The theorem equates the κ-normalized second-order Regge action on conformal vertex perturbations to (1/κ) times half the Dirichlet form generated by the edge-area matrix. Physicists linearizing Regge calculus for weak-field gravity would cite this identity to obtain the quadratic graph-Laplacian form. The proof is a one-line wrapper that substitutes the un-normalized reduction and clears denominators via field simplification.

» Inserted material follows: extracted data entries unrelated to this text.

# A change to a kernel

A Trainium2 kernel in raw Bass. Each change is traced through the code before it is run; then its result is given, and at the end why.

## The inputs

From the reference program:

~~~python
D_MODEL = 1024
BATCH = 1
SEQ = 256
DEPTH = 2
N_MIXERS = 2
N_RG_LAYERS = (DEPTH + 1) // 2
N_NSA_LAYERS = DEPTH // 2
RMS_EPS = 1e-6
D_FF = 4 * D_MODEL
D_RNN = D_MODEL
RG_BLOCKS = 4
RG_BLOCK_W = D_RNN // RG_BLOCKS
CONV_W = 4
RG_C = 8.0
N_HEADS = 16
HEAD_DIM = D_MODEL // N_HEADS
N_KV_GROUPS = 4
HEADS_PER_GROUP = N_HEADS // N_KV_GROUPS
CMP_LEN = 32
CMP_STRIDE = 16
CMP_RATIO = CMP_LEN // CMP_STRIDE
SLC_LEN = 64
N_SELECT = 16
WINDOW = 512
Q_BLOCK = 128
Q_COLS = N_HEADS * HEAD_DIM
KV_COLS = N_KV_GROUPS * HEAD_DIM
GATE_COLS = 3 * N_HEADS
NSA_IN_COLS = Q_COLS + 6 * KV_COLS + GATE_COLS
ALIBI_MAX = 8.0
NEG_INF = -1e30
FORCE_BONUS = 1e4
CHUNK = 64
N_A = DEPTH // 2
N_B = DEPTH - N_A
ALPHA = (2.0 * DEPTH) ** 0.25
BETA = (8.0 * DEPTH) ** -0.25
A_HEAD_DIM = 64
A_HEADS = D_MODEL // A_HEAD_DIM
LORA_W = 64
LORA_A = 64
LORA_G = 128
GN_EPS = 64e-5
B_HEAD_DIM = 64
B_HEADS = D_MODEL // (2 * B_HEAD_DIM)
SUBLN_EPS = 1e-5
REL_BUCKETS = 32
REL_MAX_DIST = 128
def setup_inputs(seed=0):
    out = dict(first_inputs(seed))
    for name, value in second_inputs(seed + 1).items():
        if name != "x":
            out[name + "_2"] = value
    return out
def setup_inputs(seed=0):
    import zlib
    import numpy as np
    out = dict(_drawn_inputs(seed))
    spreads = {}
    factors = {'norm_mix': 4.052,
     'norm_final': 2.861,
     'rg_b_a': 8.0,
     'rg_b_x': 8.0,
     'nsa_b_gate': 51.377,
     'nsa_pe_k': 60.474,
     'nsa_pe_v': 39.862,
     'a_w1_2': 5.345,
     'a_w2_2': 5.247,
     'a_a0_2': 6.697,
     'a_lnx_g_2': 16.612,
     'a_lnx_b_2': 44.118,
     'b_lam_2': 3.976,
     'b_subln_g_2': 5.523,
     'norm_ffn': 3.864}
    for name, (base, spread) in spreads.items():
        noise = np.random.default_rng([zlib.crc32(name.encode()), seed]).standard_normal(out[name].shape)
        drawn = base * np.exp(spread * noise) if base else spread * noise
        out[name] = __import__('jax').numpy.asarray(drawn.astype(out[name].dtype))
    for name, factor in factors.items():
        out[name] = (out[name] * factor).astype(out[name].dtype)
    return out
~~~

Claim. For weak-field Regge data $W$ on $n$ vertices obeying the Schläfli row-sum condition, nonzero coupling constant $κ$, and log-potential $ε$, the normalized second-order Regge action satisfies $S^{(2)}(W,ε)/κ = (1/κ)·(1/2)·D(ε;A_W)$, where $D$ denotes the Dirichlet form on the edge-area matrix $A_W$ induced by $W$.

background

The module isolates the algebraic core of the conformal weak-field reduction of the Regge action. WeakFieldReggeData packages the first-order linear responses dArea and dDeficit of hinge areas and deficits under conformal edge-length perturbations ℓ_ij = ℓ_0 exp((ξ_i + ξ_j)/2). SchlaefliRowSum encodes the flat-background identity that the induced bilinear matrix M_ij = dArea_ij · dDeficit_ij has vanishing row sums, ∑j M_ij = 0 for each vertex i. The Dirichlet form is the quadratic functional (1/2) ∑{i,j} M_ij (ε_i − ε_j)^2, which is algebraically equivalent to the graph Laplacian precisely when the row-sum condition holds.

proof idea

The proof is a one-line wrapper that applies the un-normalized reduction theorem weak_field_conformal_reduction and then invokes field_simp to absorb the common factor 1/κ.

why it matters

This identity supplies Jon's equation (d) and feeds directly into the certification theorem weakFieldConformalReggeCert that assembles the exact conformal expansion, Taylor remainder, and Laplacian decomposition. It realizes the algebraic step that converts the linearized Regge action into the Dirichlet form on log-potentials, bridging the discrete Regge calculus to the continuum quadratic action in the Recognition framework.